It has become something of a running joke around these parts - the annual futile effort to upgrade the offensive line.
It's a unit that has consistently failed to keep quarterbacks healthy or sustain a running game. Just ask spleenless Chris Simms or Cadillac Williams, who can't seem to get out of park.
But this season, coach Jon Gruden and company believe there will be a different outcome. No one can guarantee that. But one thing that seems inevitable is serious competition for jobs.
Gruden has said the Bucs should have "legitimate competition with NFL players" along the offensive line. That would seem to suggest some of the characters who have masqueraded as linemen in recent seasons weren't "legitimate" NFL players.
The Bucs have what looks to be a solid starting point on the right side with Jeremy Trueblood at tackle and Davin Joseph at guard. Each is entering his second season.
After that, it gets interesting.
Center is no sure thing.
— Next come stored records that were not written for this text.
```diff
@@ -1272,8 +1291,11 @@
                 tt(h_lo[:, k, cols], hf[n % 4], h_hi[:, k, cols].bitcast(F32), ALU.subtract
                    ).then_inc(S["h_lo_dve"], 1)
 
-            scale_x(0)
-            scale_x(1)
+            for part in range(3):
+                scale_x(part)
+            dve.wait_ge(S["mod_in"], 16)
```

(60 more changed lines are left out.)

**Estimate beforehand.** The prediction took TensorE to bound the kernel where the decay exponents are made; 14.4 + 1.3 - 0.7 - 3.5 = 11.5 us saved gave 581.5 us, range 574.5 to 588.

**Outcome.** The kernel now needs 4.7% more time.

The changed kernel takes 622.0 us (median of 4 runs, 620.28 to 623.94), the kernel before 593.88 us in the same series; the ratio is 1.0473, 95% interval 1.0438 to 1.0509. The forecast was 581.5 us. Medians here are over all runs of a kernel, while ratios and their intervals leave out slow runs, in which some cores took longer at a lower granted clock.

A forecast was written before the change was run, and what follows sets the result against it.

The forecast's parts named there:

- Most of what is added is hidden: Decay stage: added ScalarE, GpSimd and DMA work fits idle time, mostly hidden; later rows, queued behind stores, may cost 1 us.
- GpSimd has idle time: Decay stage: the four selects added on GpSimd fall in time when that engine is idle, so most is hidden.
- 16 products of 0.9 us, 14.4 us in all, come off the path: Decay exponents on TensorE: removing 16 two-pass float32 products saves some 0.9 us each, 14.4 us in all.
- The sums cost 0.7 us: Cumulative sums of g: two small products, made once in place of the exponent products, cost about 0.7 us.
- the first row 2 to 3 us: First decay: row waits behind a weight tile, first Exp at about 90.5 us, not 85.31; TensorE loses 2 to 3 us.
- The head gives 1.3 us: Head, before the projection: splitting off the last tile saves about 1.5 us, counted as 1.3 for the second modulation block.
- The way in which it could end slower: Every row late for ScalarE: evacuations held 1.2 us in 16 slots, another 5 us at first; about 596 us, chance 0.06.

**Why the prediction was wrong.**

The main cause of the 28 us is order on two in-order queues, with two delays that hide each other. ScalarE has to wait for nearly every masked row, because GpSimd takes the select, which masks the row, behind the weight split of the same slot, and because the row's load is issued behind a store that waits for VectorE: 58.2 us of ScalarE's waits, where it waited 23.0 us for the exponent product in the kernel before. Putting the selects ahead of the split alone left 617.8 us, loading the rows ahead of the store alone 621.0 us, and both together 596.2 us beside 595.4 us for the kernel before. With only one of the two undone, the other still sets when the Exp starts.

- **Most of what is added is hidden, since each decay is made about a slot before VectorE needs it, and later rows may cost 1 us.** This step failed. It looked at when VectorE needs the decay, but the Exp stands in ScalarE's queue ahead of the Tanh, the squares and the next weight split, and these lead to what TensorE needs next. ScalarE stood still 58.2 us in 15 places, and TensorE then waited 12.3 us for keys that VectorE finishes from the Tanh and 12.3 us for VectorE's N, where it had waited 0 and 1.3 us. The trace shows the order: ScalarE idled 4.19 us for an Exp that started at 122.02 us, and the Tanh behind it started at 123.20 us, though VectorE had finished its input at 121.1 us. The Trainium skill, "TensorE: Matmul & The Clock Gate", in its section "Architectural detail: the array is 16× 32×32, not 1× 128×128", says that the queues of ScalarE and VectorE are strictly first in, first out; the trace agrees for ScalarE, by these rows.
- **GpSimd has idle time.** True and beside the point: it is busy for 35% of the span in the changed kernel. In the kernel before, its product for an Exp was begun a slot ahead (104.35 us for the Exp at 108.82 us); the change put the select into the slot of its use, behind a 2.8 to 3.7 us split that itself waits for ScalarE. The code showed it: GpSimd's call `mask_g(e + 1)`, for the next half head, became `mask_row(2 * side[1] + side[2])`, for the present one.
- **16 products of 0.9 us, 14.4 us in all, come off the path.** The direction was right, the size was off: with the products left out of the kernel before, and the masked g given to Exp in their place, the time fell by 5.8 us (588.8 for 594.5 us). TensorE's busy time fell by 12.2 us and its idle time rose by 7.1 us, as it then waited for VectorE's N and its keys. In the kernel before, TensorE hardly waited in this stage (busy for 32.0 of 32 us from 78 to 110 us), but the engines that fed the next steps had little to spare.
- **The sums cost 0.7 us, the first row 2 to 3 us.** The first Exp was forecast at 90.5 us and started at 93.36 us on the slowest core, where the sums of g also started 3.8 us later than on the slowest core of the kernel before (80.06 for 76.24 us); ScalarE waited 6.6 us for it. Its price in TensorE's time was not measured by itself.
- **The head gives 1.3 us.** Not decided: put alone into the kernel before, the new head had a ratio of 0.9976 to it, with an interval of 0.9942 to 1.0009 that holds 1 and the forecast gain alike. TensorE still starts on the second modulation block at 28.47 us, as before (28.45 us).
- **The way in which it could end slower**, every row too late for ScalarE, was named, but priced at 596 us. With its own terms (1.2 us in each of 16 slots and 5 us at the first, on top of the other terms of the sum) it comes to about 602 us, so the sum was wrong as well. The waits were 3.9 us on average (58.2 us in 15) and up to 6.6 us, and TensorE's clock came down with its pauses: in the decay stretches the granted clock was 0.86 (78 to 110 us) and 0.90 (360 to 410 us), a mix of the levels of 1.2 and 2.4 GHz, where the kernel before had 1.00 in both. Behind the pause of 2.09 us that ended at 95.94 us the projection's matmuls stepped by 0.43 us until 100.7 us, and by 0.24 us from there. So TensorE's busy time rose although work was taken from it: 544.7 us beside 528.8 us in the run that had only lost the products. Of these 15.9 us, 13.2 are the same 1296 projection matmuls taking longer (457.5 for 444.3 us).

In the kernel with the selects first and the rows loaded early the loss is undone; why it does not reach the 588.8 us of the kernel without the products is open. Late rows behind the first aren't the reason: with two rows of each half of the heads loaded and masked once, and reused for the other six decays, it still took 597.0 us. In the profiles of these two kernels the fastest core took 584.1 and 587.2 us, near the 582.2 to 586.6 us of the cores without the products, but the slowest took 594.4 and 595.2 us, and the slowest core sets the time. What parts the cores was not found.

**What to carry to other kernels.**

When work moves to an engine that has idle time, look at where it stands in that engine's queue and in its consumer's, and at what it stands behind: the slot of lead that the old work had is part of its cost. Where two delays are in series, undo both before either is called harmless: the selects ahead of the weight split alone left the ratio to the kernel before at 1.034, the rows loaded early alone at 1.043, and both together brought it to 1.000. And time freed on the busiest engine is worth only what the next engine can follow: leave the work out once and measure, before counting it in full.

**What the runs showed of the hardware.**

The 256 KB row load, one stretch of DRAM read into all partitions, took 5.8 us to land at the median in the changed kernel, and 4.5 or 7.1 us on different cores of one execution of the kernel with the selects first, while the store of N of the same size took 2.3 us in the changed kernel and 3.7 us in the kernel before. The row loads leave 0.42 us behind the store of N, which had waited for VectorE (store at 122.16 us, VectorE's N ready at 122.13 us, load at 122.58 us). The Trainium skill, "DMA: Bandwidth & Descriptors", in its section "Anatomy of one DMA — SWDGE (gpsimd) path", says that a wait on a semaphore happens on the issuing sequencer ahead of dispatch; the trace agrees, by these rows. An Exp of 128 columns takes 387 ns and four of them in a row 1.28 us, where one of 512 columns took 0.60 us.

Matt Lehr, signed from the Falcons, is working there while John Wade tends to an injury. Dan Buenning, technically a guard, might enter the picture once he completes his rehab from right knee surgery.
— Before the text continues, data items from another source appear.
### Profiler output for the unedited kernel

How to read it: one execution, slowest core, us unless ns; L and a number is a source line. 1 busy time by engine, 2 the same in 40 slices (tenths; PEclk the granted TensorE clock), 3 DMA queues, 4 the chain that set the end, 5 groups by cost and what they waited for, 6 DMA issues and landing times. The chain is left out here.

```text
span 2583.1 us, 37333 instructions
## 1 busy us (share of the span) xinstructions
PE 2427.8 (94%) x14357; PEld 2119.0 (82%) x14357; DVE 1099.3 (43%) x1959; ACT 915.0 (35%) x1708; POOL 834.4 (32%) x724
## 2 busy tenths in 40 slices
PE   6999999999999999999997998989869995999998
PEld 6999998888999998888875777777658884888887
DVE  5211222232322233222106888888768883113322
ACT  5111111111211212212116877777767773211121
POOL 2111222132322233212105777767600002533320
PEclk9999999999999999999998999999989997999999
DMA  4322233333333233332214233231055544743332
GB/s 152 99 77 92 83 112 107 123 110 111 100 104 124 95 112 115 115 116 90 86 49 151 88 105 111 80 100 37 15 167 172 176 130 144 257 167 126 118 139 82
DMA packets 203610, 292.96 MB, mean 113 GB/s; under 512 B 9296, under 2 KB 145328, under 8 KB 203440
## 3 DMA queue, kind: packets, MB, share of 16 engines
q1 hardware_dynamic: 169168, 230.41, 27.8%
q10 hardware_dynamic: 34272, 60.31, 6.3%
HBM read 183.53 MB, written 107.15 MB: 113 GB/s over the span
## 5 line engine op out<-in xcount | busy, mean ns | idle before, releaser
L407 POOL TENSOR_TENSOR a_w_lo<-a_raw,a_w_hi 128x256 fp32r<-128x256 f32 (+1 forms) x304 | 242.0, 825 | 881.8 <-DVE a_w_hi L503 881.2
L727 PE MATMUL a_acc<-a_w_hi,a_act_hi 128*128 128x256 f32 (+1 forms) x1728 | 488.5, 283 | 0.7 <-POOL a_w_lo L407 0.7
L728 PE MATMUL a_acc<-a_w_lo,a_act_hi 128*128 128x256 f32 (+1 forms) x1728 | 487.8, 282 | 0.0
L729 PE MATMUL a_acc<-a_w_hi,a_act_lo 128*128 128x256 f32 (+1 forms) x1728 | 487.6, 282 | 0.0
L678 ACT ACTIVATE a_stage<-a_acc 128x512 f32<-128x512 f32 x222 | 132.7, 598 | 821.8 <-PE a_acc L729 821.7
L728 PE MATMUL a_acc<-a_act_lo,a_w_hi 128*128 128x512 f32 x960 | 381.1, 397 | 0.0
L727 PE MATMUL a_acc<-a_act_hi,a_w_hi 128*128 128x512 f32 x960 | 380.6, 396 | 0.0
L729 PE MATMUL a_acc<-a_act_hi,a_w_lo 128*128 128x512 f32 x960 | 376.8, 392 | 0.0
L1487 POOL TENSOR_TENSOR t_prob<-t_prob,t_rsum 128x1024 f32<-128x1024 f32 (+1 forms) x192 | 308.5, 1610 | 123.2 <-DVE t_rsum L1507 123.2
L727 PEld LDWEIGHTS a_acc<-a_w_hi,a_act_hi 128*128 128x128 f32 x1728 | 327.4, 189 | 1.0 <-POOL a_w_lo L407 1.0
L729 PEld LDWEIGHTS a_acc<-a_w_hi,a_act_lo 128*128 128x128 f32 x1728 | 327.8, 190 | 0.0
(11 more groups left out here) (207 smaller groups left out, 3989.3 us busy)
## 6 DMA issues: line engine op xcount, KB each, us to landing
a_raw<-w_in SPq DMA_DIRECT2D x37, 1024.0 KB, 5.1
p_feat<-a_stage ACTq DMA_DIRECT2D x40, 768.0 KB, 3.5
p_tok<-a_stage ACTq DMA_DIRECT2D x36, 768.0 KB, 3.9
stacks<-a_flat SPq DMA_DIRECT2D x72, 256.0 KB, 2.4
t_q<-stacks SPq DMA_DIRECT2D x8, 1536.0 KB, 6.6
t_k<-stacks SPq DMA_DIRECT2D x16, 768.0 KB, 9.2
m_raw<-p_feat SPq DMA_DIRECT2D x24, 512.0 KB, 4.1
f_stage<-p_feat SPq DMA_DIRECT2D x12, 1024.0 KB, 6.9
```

At left guard, rookie Arron Sears has given the Bucs something to consider.
"Sears is going to take advantage of Dan Buenning's absence and take a lot of snaps at left guard," Gruden said. "We like him. He's a big, athletic guy, and he's learning our offense very quickly. He's going to make things very interesting inside."
Anthony Davis will get a look there, too. Davis has spent the past two seasons at left tackle, but the team is conducting something of an experiment to see if he's a candidate for guard.
"He's going to compete (somewhere) on the left side," Gruden said.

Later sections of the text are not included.